I suppose what bothers me to a minor degree is dogmatic evolutionists' smug condescension towards anyone who doesn't accept their version of the facts without question. But that's common in my world of computer engineering - it's the prima donna syndrome - so as a prima donna myself I understand it in others. I may not care for it but I understand it.

What bothers me a lot more is that the intolerance for skepticism in evolution science has become entrenched in the politics of public education and this small minority (not many people are scientists) is dictating what can and cannot be taught to a vast majority of children who are not theirs. That isn't my idea of a democratic republic in action. I might not always like the result of democratic decision making but it remains the only way I want decisions to be made.

Mike · 14 January 2005

Once again Dave, pose any problem you have with evolutionary theory. Hopefully something with some evidence to back it up that hasn't already been debunked as either an argumentative fallacy, or as junk science. Maybe you could even write a paper and submit it to a peer reviewed journal? That's a day I'm sure we are all waiting for with baited breath.

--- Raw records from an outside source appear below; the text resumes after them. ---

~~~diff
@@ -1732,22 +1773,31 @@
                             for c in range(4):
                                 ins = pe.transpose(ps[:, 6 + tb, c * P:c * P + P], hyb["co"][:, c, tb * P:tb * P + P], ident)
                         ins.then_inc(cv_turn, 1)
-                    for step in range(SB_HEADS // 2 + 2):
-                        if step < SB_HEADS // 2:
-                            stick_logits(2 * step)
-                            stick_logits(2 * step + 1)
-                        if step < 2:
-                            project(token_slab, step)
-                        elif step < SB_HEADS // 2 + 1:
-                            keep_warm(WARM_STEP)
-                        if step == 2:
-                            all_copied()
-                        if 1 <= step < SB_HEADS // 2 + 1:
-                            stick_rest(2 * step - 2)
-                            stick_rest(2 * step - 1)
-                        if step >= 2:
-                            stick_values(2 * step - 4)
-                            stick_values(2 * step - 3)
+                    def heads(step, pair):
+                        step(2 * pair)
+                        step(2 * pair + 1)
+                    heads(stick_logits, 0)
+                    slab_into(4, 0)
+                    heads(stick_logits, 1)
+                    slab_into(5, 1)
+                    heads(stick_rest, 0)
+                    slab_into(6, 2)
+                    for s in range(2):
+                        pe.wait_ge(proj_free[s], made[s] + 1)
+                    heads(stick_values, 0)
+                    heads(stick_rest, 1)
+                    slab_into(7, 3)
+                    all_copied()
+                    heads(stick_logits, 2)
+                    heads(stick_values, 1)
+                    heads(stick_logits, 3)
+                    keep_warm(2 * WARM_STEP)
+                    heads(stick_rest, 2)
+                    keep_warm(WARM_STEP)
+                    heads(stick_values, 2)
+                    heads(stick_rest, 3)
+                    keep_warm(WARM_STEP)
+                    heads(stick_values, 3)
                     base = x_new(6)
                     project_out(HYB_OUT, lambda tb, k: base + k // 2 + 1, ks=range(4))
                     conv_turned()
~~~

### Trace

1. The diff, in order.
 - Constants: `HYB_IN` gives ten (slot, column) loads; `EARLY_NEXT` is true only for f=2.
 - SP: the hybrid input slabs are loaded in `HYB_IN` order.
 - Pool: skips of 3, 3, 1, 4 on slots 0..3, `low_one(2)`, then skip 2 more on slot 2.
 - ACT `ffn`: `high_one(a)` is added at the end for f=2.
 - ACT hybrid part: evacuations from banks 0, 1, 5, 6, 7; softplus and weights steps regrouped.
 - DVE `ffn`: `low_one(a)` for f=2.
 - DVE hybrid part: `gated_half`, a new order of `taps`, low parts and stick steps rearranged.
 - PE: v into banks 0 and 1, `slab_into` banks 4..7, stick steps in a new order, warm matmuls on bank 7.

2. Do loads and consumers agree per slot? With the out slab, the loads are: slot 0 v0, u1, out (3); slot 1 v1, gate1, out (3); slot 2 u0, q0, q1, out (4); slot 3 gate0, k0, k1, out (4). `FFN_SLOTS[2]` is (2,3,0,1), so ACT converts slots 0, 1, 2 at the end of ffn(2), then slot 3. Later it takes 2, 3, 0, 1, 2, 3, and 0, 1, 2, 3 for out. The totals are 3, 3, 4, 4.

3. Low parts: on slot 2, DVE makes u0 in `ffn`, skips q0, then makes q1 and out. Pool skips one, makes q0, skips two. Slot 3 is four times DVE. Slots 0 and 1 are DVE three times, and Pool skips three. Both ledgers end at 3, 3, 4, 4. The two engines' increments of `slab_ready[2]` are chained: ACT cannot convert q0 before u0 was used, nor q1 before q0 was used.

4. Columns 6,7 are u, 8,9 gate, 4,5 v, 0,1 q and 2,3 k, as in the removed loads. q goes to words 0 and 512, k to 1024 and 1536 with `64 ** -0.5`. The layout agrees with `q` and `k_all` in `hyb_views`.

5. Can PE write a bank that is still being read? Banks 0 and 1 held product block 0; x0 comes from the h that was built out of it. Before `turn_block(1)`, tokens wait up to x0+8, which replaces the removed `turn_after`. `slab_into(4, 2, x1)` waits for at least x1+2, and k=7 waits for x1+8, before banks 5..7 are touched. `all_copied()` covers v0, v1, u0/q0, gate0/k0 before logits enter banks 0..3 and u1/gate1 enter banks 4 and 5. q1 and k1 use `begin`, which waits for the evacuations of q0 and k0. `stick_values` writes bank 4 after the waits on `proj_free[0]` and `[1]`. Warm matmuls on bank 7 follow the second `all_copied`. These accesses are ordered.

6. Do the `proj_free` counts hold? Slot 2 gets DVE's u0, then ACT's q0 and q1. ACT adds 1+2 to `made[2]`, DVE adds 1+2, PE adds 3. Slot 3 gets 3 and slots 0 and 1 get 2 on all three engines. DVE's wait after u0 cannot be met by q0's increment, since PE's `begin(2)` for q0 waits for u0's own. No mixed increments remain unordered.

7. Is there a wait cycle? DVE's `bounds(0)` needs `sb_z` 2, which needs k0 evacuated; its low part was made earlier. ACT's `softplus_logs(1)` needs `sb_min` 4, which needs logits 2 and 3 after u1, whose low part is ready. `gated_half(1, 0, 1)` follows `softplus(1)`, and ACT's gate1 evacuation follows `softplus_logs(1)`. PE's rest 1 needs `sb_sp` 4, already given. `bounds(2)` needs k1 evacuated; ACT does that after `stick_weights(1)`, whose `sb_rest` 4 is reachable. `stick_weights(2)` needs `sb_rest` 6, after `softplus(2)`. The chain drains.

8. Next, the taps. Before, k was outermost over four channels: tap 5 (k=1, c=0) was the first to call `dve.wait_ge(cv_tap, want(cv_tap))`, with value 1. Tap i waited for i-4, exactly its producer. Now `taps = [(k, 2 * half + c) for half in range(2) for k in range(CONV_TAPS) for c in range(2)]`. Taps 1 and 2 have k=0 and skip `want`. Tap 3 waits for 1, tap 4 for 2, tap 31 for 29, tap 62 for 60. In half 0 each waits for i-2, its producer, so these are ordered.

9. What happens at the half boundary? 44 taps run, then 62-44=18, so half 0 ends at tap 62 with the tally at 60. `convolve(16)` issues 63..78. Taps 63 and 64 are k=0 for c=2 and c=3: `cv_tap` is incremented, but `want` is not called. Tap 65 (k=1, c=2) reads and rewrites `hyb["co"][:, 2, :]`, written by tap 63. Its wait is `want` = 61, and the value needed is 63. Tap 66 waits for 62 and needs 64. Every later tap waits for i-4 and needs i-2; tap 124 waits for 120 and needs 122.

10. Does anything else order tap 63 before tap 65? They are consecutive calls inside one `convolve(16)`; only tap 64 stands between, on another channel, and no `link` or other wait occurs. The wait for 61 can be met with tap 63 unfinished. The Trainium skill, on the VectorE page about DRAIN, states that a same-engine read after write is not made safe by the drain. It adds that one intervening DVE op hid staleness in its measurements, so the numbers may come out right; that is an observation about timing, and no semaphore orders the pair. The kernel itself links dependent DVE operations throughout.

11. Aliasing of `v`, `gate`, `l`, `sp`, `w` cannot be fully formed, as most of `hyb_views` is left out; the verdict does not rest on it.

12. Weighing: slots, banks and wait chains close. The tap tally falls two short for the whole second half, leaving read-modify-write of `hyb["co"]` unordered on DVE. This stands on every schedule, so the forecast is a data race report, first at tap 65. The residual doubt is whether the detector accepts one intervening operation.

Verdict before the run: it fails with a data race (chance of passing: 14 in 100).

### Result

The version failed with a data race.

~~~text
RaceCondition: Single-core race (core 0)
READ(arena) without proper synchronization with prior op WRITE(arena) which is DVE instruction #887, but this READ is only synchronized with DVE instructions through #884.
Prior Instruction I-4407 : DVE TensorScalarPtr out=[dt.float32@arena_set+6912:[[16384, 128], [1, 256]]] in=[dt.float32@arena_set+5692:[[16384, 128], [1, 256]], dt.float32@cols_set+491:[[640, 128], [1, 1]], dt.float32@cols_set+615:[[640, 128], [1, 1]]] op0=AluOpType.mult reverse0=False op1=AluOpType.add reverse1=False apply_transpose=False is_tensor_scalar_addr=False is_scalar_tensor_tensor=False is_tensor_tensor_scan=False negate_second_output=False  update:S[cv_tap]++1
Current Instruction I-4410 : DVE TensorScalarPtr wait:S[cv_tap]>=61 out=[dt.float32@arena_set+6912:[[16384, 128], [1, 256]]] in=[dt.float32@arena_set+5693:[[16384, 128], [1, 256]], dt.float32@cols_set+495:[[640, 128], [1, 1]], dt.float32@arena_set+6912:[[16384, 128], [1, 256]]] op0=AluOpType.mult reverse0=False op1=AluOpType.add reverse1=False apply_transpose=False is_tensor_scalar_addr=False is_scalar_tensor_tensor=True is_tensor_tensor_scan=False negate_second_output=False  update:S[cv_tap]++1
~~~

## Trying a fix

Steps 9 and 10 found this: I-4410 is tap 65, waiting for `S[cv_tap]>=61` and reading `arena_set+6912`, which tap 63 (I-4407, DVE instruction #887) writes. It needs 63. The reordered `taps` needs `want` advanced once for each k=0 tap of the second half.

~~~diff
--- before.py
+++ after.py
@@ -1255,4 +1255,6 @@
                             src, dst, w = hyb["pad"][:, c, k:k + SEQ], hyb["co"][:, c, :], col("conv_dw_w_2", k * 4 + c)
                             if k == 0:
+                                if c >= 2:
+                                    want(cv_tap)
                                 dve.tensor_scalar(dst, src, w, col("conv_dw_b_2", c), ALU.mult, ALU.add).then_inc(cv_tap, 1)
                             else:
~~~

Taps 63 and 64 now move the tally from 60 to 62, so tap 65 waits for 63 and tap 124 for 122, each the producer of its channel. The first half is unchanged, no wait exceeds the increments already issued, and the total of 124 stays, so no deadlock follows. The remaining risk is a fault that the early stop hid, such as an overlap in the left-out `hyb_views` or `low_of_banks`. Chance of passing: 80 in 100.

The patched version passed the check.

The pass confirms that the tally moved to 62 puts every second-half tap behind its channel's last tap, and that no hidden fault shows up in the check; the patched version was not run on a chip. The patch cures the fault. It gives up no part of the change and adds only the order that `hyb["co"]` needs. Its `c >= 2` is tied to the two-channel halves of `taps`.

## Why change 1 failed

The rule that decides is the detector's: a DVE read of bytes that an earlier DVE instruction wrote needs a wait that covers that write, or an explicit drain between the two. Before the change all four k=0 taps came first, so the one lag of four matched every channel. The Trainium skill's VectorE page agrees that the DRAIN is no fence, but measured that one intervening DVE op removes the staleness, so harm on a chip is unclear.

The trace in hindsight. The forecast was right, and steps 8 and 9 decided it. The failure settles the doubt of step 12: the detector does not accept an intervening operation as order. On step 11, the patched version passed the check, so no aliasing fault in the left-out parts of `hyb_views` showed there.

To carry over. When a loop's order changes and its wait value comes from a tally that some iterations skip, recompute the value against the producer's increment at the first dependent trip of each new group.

Engineer-Poet · 14 January 2005

That would be "bated" breath, as in "abated".  (I'm not holding my breath waiting for any of the trolls to make sense.)

Mike · 14 January 2005

Nice peer-review of my post. Maybe I only did it to "bait" a response? Probably not.

Bayesian Bouffant · 14 January 2005

But isn't science of real merit that isn't controversial and is happily funded by taxpayers excited by it off-topic in Panda's Thumb?

— DaveScot
Don't be too sure. There are always people with unusual thought processes who simply will not accept thoroughly validated scientific concepts such as the heliocentric solar system or the theory of evolution. I'm sure that we could drum up some controversy that would be convincing to such people

Great White Wonder · 14 January 2005

David Scott Springer writes

That isn't my idea of a democratic republic in action. I might not always like the result of democratic decision making but it remains the only way I want decisions to be made.

I believe the Grand Wizard agrees with this prima donna.

Bayesian Bouffant · 14 January 2005

That isn't my idea of a democratic republic in action.

— DaveScot
I guess your idea of a democratic republic does not have constitutionally guranteed separation of church and state to protect from the "tyranny of the majority".